531w26

Review comments on Final Project 15, STATS 531 W26

The project is written to a reasonable standard of academic writing and reproducibility. However, some numerical results are hard-coded in the qmd file. Figures could use numbers and captions, like in the template.

Sec 3.2. The STL is not insightful in this case - by the end of STATS 531, we know how to do better.
Too much time is spend on ARMA and SARMA.
One of the main things that can be found from ARMA/SARMA is a good benchmark to assess model sppecification, but that is not done here.

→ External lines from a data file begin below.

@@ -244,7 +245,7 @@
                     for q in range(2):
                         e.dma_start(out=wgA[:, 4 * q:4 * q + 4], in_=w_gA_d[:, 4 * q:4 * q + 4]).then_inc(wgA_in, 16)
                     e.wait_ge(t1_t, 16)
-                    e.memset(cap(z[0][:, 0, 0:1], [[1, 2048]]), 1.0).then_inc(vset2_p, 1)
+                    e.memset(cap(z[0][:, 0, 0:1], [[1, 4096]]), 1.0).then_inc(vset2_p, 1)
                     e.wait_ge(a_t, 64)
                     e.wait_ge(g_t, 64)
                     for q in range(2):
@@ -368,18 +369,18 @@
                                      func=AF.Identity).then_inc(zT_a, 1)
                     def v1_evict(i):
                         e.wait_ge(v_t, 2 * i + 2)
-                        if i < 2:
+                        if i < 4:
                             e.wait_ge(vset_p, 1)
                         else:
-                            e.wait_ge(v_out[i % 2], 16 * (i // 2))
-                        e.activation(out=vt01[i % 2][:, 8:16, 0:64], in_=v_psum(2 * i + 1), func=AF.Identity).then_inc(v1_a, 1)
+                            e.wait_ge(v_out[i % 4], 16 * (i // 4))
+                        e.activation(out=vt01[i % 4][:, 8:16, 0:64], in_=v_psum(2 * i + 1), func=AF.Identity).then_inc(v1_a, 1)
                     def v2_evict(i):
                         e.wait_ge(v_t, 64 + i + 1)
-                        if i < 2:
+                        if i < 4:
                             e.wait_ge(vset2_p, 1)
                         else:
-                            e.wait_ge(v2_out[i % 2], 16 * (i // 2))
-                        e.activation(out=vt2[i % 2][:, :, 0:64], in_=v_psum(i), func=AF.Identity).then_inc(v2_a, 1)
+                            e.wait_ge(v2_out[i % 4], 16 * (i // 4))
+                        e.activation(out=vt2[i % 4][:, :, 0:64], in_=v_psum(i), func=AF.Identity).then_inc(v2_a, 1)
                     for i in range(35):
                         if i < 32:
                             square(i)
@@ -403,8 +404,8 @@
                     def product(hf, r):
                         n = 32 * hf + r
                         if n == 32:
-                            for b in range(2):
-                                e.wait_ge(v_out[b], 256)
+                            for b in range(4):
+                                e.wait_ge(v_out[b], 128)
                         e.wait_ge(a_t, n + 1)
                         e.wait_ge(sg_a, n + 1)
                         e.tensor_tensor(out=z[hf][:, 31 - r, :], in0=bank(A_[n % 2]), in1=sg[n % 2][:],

It is not clearly explained that the ARMA models are fitted on a log scale, so the log-likelihood needs a Jacobian correction to be useful as a benchmark.
Sec. 3.7. The “profile likelihoods” look surprisingly neat. There may be something to dig out from further study of the source code, but no reviewer found a major issue in the code. Mathematically, we know there is a problem: all profiles should have the same maximized log-likelihood, since matheamtically all profiles pass through the MLE. There is 300 log units discrepancy here. The log-likelihood of 1600 is much higher than the reported MLE.

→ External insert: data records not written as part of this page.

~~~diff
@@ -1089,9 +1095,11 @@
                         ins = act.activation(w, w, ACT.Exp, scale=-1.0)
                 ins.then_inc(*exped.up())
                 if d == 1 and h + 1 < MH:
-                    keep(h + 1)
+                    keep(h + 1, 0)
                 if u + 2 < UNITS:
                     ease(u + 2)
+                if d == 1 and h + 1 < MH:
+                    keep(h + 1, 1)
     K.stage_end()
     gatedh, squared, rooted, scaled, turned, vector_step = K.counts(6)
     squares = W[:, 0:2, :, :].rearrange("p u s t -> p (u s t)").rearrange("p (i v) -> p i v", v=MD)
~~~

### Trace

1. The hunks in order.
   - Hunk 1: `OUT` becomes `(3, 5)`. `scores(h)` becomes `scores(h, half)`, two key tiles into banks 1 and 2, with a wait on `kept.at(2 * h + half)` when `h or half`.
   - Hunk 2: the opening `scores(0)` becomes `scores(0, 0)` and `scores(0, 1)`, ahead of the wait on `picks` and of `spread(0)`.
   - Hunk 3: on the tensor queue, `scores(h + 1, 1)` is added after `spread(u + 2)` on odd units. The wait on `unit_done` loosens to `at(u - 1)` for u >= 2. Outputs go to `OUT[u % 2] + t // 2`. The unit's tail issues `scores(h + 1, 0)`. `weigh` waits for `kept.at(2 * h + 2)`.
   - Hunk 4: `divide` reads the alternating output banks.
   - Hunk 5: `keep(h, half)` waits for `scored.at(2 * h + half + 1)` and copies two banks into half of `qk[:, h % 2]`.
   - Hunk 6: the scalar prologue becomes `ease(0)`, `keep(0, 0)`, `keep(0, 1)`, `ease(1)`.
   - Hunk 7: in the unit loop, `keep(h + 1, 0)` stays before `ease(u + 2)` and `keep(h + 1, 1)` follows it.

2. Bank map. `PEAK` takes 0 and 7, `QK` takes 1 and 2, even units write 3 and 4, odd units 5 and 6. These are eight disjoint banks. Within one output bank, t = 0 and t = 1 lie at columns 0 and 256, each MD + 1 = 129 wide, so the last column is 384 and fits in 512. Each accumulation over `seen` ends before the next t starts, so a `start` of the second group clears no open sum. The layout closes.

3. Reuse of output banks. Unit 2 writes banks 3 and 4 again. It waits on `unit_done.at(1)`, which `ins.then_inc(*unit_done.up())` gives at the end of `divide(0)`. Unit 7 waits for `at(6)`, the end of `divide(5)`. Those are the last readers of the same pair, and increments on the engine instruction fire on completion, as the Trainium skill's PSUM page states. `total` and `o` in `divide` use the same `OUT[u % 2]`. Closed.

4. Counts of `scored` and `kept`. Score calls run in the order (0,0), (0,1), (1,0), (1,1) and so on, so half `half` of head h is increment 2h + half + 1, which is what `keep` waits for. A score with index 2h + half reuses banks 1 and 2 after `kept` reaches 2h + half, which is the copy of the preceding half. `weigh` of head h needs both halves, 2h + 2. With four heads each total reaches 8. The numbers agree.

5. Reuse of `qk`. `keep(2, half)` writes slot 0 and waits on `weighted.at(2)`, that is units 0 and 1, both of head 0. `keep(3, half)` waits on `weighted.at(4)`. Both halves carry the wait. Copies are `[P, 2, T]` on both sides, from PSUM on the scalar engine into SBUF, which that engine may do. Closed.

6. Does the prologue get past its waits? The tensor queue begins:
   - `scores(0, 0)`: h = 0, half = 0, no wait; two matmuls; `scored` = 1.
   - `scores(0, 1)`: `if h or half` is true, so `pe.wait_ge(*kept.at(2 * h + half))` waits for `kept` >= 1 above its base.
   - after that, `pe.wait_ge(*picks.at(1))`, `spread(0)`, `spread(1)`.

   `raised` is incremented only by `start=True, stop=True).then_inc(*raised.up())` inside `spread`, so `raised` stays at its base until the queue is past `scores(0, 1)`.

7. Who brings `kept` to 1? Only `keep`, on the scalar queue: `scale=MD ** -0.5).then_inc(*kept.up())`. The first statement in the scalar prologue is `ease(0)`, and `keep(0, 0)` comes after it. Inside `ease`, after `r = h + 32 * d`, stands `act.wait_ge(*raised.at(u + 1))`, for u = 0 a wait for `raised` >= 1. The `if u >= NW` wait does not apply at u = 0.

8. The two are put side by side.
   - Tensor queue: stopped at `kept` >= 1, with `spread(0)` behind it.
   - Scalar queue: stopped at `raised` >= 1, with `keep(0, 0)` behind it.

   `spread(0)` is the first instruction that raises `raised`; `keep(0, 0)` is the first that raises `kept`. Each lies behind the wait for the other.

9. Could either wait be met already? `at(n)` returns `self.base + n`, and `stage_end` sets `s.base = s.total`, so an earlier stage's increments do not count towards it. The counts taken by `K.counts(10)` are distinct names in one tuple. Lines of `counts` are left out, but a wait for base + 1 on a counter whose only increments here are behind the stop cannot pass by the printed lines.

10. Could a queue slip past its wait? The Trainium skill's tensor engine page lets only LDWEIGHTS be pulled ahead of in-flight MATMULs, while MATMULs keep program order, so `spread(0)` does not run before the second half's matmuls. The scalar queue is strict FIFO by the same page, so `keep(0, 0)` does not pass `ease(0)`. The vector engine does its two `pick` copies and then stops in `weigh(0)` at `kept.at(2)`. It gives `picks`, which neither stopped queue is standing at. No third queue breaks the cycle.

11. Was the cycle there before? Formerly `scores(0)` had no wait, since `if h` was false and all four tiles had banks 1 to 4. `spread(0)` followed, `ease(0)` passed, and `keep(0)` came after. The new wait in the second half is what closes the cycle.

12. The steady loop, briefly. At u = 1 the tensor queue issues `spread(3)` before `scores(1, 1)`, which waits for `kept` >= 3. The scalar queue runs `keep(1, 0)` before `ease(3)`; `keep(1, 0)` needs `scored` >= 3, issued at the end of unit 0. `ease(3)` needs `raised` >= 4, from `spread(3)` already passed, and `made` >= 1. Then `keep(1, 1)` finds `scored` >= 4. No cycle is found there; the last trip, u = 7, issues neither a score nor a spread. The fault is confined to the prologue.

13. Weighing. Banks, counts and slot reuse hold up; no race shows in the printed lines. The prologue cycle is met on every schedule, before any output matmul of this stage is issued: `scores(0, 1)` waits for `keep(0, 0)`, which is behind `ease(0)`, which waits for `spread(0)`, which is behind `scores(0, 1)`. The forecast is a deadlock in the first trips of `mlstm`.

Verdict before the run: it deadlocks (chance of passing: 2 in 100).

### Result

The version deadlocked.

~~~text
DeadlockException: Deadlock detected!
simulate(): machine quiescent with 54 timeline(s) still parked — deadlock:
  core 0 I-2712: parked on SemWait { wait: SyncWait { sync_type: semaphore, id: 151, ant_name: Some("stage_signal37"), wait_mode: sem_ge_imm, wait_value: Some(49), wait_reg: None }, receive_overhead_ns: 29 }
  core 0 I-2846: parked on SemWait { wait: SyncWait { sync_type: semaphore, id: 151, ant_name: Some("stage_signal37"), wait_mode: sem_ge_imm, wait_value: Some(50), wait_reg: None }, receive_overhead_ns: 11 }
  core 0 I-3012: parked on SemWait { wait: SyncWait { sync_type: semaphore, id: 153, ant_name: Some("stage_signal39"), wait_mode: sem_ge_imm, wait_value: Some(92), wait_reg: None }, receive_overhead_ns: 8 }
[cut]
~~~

The model dynamics lack extrademographic stochasticity.
The project was put in the context of previous STATS 531 flu projects, and addressed some previous concerns. However, too much time on linear analysis and failure to compare benchmarks continue to be a problem.
The global MLE gives $\mu_{RS} = 0.822$ (page 10). That means the average time someone stays immune before becoming susceptible again is 1/0.822 ≈ 1.2 weeks. For influenza, immunity against the same strain usually lasts months to years. A week and a bit makes no biological sense. It is not just a weird number. At $\mu_{RS}= 0.822$/week, the probability of leaving the $R$ compartment in a single sub-step is $1 − \exp{−0.822/7} \approx 0.111$, which means over half of recovered people are back in the susceptible pool within a week. Thus, the SEIRS model is basically behaving like an SIS model where R is just a brief pit stop. This issue is not discussed. A profile would help, but is not provided.
The code fixes $N= 10^6$, $S_0 = 0.70$, $E_0 = 0.02$, $I_0 = 0.01$, $R_0 = 0.27$, and all five have perturbation sigmas of zero in the IF2 runs, so they never get updated. The methods section does not explain any of these choices. The $N = 10^6$ choice has real consequences, not least for the interpretation of reporting rate.
Look into the gap between the IF2 traces and the pfilter evaluation. The local IF2 trace plot on page 9 shows log-likelihoods around −1200 to −1600 during the MIF runs, but the final pfilter evaluation gives −2565.89. A gap of 700–1000 units is large. There is always some difference between what MIF tracks internally and the unbiased pfilter estimate, but this much is unusual. The authors should verify that evaluate_theta_list is actually computing the log-likelihood at the right parameter values.
Providing units would be helpful, especially for time variables. Rates can be per day, per week, per year, etc. You need to know in order to interpret the result.